### INSTRUCTIONS FOR THE TASK
The answer must consist of every line from the entries below that contains the word "vals".

### Stored items
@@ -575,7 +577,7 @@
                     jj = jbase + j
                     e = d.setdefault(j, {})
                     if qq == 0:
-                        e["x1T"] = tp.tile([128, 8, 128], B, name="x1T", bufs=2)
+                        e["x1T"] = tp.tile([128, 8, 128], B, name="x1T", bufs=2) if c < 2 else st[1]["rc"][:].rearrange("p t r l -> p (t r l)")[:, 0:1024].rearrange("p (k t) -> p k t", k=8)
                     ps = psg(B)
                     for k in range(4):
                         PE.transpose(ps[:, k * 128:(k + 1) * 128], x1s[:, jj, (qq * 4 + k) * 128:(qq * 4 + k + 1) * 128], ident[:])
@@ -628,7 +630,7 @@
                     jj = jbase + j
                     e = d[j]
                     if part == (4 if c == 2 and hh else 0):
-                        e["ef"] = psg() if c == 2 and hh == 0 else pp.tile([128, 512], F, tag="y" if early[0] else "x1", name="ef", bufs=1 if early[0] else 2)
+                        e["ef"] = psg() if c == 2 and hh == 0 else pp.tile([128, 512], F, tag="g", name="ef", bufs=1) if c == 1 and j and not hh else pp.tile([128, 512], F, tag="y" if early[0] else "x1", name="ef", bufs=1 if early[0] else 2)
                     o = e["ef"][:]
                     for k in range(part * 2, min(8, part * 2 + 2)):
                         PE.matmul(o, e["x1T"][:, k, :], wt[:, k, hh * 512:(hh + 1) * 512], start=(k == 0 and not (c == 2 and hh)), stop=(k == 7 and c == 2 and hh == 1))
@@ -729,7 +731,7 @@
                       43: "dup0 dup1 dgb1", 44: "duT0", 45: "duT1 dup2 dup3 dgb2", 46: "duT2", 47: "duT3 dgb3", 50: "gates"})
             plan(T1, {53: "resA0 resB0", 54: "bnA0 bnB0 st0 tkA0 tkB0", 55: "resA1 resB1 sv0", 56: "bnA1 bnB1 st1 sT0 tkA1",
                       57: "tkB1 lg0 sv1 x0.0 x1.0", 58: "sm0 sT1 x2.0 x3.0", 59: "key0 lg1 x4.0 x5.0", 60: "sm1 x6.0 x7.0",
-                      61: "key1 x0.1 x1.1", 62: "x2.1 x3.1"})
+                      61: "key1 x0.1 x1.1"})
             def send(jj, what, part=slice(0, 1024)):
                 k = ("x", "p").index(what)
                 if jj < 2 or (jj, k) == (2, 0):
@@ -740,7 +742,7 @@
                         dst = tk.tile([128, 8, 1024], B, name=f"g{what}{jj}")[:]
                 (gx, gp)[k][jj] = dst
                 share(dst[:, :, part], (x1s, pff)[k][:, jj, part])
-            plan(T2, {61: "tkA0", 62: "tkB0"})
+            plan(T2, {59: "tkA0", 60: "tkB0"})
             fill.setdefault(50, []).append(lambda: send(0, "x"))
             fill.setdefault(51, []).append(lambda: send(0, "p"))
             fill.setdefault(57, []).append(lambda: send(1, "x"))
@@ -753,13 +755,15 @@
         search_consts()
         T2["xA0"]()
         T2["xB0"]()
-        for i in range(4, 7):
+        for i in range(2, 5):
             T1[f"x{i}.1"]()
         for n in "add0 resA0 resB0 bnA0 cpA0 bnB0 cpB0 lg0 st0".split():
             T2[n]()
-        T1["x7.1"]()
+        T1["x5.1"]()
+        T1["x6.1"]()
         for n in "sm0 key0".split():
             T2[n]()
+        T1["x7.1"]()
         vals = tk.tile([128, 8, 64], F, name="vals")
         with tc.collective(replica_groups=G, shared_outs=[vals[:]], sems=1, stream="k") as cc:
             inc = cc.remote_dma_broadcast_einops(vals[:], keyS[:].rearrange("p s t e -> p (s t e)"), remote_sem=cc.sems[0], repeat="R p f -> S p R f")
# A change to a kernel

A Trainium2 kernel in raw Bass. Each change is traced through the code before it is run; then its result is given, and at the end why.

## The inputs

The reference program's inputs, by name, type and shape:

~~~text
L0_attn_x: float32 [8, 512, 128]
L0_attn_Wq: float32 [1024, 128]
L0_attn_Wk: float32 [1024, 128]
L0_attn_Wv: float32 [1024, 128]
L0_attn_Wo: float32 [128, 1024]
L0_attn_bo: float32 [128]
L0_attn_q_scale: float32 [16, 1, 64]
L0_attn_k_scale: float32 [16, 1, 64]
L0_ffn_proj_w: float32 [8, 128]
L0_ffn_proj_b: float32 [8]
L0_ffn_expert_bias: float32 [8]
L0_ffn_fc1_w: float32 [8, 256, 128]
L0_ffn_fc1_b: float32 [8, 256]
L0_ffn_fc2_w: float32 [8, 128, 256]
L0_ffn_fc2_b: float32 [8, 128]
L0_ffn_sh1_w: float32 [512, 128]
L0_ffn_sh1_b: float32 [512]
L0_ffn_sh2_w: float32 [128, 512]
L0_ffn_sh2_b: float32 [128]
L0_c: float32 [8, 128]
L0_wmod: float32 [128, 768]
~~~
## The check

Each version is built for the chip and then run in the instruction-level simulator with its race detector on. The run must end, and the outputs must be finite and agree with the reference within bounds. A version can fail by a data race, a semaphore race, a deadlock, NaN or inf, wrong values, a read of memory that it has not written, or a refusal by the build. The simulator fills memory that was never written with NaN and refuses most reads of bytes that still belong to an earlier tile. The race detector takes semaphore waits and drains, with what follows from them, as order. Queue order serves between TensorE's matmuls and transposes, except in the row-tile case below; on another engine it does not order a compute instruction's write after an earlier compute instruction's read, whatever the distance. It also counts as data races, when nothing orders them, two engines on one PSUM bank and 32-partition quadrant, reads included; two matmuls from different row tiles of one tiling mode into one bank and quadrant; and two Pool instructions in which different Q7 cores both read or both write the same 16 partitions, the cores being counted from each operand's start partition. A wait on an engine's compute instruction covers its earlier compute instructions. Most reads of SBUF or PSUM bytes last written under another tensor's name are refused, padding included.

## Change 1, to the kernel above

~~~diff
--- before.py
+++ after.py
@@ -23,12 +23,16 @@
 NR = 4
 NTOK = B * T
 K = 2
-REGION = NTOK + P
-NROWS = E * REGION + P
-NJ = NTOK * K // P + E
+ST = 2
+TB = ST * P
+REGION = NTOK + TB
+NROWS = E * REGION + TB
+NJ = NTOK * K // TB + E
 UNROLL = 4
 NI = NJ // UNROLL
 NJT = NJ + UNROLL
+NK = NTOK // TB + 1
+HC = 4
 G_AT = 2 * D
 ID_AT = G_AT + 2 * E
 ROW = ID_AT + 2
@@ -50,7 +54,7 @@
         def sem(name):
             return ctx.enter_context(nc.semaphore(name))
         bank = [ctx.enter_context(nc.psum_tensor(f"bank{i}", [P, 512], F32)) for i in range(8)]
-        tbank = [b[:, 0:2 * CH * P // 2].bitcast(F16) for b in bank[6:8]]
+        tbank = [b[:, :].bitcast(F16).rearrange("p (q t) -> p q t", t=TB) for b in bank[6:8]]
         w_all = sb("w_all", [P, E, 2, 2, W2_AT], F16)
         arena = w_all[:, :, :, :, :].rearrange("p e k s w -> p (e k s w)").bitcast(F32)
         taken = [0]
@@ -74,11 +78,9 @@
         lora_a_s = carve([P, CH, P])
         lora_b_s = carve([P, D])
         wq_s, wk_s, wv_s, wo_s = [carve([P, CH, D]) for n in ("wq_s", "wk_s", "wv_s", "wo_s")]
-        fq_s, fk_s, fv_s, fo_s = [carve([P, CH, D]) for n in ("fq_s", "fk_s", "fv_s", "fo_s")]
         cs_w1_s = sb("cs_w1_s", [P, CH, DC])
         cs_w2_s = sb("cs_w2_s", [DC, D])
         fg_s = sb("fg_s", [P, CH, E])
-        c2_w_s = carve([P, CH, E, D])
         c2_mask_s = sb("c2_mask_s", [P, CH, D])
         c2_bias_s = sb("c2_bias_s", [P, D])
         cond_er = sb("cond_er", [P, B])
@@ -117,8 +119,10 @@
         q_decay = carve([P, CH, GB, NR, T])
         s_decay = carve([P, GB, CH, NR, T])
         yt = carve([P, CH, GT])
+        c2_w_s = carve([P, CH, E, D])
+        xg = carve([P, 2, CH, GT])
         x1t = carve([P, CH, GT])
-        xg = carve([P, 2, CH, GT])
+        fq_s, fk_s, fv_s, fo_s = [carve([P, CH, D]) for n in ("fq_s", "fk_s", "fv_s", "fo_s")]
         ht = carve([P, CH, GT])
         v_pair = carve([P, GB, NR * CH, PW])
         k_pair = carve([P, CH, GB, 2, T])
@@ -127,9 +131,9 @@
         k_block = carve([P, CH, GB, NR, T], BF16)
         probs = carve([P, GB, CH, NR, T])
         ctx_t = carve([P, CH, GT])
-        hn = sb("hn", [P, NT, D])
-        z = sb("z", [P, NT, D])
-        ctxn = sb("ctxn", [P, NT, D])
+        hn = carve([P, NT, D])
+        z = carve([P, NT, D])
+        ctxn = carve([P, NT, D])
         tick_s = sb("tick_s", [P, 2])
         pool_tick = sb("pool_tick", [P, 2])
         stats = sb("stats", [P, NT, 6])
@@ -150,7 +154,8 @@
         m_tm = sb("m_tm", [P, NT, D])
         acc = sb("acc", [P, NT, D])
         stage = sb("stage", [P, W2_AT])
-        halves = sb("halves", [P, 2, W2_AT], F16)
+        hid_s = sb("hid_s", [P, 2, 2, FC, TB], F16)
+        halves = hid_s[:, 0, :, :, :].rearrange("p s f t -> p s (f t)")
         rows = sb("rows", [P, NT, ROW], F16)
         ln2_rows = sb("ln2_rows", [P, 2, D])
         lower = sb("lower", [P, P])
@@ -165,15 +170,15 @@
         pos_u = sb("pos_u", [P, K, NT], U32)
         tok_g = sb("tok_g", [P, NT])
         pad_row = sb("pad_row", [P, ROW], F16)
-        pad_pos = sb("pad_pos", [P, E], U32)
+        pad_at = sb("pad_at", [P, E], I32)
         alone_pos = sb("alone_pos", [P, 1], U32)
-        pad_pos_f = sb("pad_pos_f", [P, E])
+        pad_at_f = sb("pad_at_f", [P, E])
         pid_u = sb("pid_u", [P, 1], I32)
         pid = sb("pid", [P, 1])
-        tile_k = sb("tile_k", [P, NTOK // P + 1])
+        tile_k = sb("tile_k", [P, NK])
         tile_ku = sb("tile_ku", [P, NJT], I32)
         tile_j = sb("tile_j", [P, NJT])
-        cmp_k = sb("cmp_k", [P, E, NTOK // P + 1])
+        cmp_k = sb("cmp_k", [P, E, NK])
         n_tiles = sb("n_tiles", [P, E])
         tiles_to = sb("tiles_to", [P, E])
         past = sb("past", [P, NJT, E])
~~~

### OUTPUT FOR THIS EXERCISE
         vals = tk.tile([128, 8, 64], F, name="vals")
         with tc.collective(replica_groups=G, shared_outs=[vals[:]], sems=1, stream="k") as cc:
             inc = cc.remote_dma_broadcast_einops(vals[:], keyS[:].rearrange("p s t e -> p (s t e)"), remote_sem=cc.sems[0], repeat="R p f -> S p R f")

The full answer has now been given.